Start of MATERIAL FOR THE TASK

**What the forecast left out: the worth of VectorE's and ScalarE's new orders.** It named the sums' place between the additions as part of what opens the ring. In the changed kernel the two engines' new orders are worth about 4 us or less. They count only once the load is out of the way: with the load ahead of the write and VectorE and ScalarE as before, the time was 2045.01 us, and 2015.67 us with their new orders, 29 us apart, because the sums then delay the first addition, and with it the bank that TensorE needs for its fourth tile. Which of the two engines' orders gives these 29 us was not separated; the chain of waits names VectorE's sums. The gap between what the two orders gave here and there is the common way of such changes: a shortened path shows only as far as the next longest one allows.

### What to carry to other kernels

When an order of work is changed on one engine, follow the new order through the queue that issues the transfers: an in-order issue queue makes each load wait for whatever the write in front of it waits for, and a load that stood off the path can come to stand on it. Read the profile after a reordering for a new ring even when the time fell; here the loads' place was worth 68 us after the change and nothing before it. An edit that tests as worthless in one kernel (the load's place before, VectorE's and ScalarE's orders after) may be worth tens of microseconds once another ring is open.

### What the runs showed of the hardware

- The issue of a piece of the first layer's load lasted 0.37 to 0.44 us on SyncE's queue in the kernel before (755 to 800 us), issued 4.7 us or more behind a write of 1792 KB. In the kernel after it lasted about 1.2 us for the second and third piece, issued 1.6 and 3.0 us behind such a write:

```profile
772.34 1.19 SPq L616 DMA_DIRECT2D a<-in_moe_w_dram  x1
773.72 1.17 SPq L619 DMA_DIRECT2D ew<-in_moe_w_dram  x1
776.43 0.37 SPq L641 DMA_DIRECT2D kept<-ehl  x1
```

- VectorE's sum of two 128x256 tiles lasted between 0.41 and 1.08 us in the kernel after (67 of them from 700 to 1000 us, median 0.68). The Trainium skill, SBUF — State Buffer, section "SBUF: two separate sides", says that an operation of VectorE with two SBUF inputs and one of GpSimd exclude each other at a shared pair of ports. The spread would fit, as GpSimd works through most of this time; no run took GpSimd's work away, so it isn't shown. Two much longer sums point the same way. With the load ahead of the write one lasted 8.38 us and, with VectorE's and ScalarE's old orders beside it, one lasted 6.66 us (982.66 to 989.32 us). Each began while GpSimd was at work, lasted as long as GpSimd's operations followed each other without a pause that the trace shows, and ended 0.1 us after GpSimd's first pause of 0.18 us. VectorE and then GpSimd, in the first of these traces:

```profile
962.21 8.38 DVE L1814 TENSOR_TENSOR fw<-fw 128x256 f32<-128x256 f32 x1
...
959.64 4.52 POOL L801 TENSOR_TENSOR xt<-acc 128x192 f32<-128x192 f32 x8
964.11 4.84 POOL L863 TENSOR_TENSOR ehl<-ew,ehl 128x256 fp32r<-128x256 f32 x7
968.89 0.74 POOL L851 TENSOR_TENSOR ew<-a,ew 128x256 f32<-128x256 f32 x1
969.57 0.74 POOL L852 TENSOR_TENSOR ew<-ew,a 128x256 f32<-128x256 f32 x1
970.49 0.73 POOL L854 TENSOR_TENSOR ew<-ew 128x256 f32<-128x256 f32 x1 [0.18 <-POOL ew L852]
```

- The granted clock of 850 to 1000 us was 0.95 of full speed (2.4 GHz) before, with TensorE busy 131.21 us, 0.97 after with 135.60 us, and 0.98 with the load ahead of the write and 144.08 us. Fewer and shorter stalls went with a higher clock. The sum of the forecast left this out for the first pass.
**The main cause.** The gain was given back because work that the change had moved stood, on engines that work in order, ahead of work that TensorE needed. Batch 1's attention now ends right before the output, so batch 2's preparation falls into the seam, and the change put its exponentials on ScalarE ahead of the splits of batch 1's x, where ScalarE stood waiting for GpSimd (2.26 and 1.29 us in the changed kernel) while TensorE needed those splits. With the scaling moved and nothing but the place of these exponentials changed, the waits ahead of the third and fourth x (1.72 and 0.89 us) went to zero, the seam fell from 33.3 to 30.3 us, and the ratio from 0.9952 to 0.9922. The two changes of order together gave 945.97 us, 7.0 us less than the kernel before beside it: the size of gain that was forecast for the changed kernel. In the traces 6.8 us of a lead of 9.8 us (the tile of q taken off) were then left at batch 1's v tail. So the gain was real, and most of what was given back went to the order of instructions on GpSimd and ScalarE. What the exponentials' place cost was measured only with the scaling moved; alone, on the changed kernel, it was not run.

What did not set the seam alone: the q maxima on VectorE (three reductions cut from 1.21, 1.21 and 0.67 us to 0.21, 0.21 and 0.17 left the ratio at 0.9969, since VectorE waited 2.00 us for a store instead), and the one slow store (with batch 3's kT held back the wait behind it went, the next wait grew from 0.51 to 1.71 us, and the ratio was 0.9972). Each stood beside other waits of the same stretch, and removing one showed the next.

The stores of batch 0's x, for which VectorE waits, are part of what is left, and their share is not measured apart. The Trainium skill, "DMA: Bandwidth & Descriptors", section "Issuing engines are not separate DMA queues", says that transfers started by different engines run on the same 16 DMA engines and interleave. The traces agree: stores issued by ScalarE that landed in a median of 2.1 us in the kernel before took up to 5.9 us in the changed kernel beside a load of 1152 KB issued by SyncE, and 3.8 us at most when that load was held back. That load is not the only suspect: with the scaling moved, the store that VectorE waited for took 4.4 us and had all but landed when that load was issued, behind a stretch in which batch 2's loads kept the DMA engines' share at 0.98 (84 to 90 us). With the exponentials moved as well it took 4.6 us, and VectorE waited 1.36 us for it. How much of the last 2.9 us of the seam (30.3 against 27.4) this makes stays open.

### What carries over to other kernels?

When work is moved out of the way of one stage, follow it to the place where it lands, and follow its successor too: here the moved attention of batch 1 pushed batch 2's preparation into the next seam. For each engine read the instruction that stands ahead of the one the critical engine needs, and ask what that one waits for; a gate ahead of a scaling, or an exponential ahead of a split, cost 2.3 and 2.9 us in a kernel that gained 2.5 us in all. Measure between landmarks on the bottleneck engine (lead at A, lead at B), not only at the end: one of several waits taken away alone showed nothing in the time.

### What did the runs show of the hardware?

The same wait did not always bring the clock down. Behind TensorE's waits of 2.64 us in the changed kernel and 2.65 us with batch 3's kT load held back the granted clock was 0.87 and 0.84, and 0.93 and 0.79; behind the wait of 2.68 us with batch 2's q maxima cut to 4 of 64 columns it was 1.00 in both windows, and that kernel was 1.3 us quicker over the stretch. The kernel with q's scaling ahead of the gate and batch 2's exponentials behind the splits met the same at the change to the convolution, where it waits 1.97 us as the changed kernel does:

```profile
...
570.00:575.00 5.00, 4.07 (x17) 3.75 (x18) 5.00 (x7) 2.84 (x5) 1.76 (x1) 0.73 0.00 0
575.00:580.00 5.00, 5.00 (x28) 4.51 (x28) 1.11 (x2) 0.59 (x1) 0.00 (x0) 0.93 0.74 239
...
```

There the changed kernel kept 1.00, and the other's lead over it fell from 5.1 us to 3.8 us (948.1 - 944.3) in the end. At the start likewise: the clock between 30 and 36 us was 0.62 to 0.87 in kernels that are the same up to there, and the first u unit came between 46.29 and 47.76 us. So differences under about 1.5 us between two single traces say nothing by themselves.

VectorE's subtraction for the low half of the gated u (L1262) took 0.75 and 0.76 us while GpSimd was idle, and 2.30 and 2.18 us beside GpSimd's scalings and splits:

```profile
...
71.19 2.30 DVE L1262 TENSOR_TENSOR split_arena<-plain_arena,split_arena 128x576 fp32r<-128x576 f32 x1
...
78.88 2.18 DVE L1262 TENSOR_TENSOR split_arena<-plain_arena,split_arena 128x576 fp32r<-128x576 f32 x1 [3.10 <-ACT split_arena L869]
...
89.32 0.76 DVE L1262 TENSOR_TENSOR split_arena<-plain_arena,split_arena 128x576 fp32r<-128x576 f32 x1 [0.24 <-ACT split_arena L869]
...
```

End of MATERIAL FOR THE TASK

(EXERCISE)
Lines holding the word "runs" are the answer; copy every one from the records above.

(RESULT FOR THIS EXERCISE)
### What the runs showed of the hardware
### What did the runs show of the hardware?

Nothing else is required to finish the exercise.